This Riddler puzzle is about randomly generating convex quadrilaterals.

Consider four square-shaped ranches, arranged in a two-by-two pattern, as if part of a larger checkerboard. One family lives on each ranch, and each family builds a small house independently at a random place within the property. Later, as the families in adjacent quadrants become acquainted, they construct straight-line paths between the houses that go across the boundaries between the ranches, four in total. These paths form a quadrilateral circuit path connecting all four houses. This circuit path is also the boundary of the area where the families’ children are allowed to roam.

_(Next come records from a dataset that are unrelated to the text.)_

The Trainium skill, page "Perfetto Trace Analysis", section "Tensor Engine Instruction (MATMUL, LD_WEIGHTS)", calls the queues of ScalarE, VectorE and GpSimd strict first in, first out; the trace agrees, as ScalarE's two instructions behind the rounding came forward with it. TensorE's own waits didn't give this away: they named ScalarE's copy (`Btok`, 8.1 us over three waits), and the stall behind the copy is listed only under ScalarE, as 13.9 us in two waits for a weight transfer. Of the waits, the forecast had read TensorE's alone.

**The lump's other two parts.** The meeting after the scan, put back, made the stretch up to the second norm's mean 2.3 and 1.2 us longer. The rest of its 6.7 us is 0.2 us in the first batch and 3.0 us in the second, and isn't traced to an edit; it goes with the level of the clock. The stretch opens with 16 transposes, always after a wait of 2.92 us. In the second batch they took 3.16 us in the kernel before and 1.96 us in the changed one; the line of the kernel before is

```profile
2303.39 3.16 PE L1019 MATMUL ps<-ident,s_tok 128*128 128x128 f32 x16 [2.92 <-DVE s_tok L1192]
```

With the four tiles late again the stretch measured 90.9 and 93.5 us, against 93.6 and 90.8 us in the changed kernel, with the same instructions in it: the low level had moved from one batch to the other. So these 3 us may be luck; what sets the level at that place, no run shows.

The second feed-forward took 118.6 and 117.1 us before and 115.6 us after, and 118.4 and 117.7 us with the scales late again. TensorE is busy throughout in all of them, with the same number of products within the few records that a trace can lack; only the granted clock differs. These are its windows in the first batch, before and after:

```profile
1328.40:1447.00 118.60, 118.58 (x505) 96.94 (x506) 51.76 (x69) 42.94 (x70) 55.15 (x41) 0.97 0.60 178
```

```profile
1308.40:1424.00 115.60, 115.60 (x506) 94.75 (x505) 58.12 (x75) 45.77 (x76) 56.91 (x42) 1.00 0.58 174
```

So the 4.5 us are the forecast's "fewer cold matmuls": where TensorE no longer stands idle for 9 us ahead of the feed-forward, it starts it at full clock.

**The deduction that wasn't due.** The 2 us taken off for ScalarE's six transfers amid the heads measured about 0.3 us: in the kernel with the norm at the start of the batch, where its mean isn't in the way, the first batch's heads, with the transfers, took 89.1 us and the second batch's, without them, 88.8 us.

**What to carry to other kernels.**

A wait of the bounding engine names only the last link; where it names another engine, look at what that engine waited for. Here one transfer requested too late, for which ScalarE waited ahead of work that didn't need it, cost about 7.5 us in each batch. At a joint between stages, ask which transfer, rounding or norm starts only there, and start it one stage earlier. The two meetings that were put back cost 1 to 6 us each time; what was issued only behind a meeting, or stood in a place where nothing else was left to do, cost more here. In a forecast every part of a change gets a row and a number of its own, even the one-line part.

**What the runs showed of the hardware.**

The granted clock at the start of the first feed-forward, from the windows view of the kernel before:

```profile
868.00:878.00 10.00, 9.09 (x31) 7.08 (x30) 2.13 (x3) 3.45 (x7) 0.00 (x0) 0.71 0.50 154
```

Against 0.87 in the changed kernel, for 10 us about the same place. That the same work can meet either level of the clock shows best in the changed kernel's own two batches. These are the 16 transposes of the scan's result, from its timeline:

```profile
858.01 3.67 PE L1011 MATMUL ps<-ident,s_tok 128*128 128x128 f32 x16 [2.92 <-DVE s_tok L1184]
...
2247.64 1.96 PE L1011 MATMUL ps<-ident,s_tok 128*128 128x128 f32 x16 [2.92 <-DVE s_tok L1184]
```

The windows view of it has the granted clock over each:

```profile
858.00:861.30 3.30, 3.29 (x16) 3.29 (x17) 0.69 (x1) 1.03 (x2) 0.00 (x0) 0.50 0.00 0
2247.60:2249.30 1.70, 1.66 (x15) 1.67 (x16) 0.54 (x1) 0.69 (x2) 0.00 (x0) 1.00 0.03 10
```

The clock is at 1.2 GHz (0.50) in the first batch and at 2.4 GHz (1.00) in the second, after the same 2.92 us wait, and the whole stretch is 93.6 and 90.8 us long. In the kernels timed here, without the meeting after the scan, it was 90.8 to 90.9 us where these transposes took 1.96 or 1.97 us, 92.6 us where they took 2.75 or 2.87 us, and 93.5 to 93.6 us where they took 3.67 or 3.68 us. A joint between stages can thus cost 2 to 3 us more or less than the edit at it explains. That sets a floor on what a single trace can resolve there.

What is the probability that the children are able to travel in a straight line from any allowed place to any other allowed place without leaving the boundaries? (In other words, what is the probability that the quadrilateral is convex?)

Here is my solution:

[Show Solution]

The only way the quadrilateral can be nonconvex is if one of its vertices is “inward”. In other words, an internal angle of the quadrilateral is greater than 180 degrees. The figure below shows an example of a nonconvex case (on the left) and a convex case (on the right). For the nonconvex example, the vertex labeled K is inward.

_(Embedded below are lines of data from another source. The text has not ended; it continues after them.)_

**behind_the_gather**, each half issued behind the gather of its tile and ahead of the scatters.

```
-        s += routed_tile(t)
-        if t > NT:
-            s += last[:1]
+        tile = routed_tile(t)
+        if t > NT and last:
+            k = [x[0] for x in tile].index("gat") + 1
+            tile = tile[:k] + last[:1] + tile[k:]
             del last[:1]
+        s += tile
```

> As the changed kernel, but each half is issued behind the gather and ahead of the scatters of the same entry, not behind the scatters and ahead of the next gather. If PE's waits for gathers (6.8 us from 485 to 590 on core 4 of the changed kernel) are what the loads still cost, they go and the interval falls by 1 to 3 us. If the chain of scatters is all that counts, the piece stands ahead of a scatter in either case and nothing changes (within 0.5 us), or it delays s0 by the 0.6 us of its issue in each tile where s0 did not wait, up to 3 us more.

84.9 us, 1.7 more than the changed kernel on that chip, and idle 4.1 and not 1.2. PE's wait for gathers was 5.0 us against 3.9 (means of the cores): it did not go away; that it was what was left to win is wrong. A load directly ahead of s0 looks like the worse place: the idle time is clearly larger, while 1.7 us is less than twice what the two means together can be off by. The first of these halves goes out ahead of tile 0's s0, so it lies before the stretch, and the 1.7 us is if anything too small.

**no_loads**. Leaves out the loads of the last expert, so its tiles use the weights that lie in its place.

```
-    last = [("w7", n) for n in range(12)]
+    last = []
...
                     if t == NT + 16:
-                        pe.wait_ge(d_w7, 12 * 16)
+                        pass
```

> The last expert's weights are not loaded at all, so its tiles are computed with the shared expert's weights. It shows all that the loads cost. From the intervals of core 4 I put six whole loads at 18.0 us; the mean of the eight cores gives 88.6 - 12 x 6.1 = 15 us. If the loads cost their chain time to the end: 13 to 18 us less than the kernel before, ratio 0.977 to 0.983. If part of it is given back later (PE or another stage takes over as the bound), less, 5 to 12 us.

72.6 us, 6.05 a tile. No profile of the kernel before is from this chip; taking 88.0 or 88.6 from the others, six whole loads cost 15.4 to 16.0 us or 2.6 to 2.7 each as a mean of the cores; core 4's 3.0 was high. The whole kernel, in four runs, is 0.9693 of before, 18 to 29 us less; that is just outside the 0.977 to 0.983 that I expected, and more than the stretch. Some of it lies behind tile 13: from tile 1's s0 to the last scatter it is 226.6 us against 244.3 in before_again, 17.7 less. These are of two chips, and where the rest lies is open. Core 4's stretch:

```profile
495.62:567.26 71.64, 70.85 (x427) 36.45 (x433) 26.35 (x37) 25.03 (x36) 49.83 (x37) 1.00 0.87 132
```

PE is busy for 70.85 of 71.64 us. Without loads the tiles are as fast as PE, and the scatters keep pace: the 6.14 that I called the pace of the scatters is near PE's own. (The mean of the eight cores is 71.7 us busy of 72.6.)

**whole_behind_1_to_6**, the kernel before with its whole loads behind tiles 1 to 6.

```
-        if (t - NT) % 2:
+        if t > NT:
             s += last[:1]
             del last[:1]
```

It’s clear that at most one vertex can be inward. So, by symmetry, we can write the following statement regarding the probability of the quadrilateral being convex.

\begin{align}

\mathbb{P}(\text{convex}) &= 1-\mathbb{P}(\text{nonconvex}) \\

&= 1-\mathbb{P}(\text{one vertex is inward})\\

&= 1-4\cdot\mathbb{P}(\text{a particular vertex is inward})

\end{align}So let’s calculate the probability of a particular vertex being inward. This only depends on the positions of the two adjacent vertices. Consider the diagram below and opposite vertices $J(-a,b)$ and $L(p,-q)$ where $0 \le a,b,p,q \le 1$ are the coordinates. The vertex $K(u,v)$ with $0 \le u,v \le 1$ will be inward if it ends up in the shaded triangle. The probability of this occurring is equal to the area of the triangle.

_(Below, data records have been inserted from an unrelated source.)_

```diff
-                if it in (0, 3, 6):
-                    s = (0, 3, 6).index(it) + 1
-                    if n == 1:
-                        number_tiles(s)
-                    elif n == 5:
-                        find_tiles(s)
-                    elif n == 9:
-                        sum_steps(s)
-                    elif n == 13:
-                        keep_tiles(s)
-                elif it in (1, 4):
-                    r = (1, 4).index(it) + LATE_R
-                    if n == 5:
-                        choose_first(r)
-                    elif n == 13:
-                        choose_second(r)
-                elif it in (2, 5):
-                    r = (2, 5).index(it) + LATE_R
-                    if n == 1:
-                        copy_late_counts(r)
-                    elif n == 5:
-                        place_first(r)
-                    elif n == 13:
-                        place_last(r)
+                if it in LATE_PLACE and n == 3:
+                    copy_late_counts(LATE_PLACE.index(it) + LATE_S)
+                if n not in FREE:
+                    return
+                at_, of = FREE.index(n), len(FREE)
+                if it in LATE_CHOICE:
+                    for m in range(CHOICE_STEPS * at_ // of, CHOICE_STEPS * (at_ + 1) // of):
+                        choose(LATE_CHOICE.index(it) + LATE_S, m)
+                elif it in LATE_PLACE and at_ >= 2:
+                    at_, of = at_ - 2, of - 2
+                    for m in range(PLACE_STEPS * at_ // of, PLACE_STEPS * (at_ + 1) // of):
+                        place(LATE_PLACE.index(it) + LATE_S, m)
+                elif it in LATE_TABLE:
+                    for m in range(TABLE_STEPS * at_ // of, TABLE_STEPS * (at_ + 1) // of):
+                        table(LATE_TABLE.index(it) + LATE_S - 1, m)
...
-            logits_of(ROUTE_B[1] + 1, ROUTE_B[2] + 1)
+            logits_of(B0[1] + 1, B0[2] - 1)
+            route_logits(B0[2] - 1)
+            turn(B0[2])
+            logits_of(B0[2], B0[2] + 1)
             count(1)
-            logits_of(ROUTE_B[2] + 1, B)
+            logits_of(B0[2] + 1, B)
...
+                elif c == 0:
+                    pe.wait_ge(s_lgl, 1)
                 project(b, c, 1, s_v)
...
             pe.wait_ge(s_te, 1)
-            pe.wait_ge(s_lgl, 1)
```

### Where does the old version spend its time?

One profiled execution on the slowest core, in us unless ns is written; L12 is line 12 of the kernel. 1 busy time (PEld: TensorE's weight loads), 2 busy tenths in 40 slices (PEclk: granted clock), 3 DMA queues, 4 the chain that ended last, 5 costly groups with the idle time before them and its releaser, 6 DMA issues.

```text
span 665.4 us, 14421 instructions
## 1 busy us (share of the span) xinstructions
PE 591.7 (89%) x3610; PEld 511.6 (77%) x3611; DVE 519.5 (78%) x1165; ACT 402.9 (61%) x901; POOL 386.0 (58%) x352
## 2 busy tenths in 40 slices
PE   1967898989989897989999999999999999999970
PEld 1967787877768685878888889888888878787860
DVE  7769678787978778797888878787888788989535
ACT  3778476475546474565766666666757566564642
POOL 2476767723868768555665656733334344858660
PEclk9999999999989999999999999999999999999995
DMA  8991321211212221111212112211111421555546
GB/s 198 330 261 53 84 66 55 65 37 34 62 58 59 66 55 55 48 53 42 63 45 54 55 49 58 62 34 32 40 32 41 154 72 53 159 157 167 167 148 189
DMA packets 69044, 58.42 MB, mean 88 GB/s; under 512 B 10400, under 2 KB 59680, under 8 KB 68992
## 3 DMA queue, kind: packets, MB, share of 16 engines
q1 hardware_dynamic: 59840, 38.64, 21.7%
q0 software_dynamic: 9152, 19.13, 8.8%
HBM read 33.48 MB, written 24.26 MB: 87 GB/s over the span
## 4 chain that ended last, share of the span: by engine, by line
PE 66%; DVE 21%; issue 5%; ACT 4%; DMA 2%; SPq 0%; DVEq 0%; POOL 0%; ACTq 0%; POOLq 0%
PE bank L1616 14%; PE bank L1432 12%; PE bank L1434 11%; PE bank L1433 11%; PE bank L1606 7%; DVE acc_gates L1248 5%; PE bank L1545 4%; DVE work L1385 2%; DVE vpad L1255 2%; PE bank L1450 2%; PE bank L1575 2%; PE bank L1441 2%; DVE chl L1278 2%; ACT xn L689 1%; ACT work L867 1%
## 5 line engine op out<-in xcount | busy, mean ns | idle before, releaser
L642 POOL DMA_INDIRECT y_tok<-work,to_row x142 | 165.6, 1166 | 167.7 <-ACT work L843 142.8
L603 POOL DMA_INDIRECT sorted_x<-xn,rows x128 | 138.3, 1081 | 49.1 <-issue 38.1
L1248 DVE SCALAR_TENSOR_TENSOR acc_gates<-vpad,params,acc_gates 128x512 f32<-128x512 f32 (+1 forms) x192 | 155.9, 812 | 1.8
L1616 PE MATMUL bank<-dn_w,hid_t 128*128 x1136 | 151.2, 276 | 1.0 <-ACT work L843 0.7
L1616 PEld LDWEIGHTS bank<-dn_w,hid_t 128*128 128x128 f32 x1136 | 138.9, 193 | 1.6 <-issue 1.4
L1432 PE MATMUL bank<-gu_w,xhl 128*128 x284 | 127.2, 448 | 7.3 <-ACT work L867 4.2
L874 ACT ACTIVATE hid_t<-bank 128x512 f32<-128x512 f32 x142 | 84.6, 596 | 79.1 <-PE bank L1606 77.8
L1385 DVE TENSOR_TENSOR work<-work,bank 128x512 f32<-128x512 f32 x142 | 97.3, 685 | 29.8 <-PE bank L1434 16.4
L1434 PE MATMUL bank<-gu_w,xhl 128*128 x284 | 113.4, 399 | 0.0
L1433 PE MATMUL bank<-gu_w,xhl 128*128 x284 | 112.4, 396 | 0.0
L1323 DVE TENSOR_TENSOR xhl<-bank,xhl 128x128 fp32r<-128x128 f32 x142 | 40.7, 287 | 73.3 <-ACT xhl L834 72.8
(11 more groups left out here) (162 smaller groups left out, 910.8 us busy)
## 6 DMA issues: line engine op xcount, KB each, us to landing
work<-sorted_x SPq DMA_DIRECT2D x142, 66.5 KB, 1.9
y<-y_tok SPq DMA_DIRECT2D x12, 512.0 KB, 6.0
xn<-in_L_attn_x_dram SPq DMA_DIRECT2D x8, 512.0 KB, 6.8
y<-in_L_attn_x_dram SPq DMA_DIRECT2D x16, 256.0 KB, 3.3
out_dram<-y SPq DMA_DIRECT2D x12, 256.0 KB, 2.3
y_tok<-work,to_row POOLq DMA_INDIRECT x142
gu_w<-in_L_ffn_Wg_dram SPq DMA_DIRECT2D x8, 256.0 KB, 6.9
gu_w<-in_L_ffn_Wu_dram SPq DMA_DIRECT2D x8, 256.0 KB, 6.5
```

Since we’d like to find the total probability of $K$ being inward, we must find the expected area of the shaded triangle with respect to the points $J$ and $L$ being uniformly randomly chosen in their respective regions. The area is $A=\tfrac{1}{2}xy$ where $x$ and $y$ are the intersections with the axes indicated. Calculating $x$ and $y$ amounts to finding the intersection of the line segment $JL$ with the axes. A bit of algebra reveals the formula:

\[

x = \frac{bp-aq}{b+q},

\qquad

y = \frac{bp-aq}{a+p}

\]To find the expected area, we integrate $\frac{1}{2}xy$ over $0\le a,b,p,q \le 1$. We must take care to account for the case where $x$ and $y$ are both negative, which we do by dividing the result by $2$. Finally, we substitute the result into the formula for the probability of convexity and we obtain:

\begin{align}

\mathbb{P}(\text{convex}) &= 1-4\cdot\mathbb{P}(\text{vertex }K\text{ is inward})\\

&= 1-4 \int_0^1\int_0^1\int_0^1\int_0^1 \frac{1}{2}\cdot\frac{1}{2}\,x\,y\,\,\mathrm{d}a\,\mathrm{d}b\,\mathrm{d}p\,\mathrm{d}q\\

&= 1-\int_0^1\int_0^1\int_0^1\int_0^1 \frac{(bp-aq)^2}{(a+p)(b+q)}\,\mathrm{d}a\,\mathrm{d}b\,\mathrm{d}p\,\mathrm{d}q\\

&=\frac{1}{6}(11-8\log2)\\

&\approx 0.909137

\end{align}So the probability that the quadrilateral is convex is about 90.9%.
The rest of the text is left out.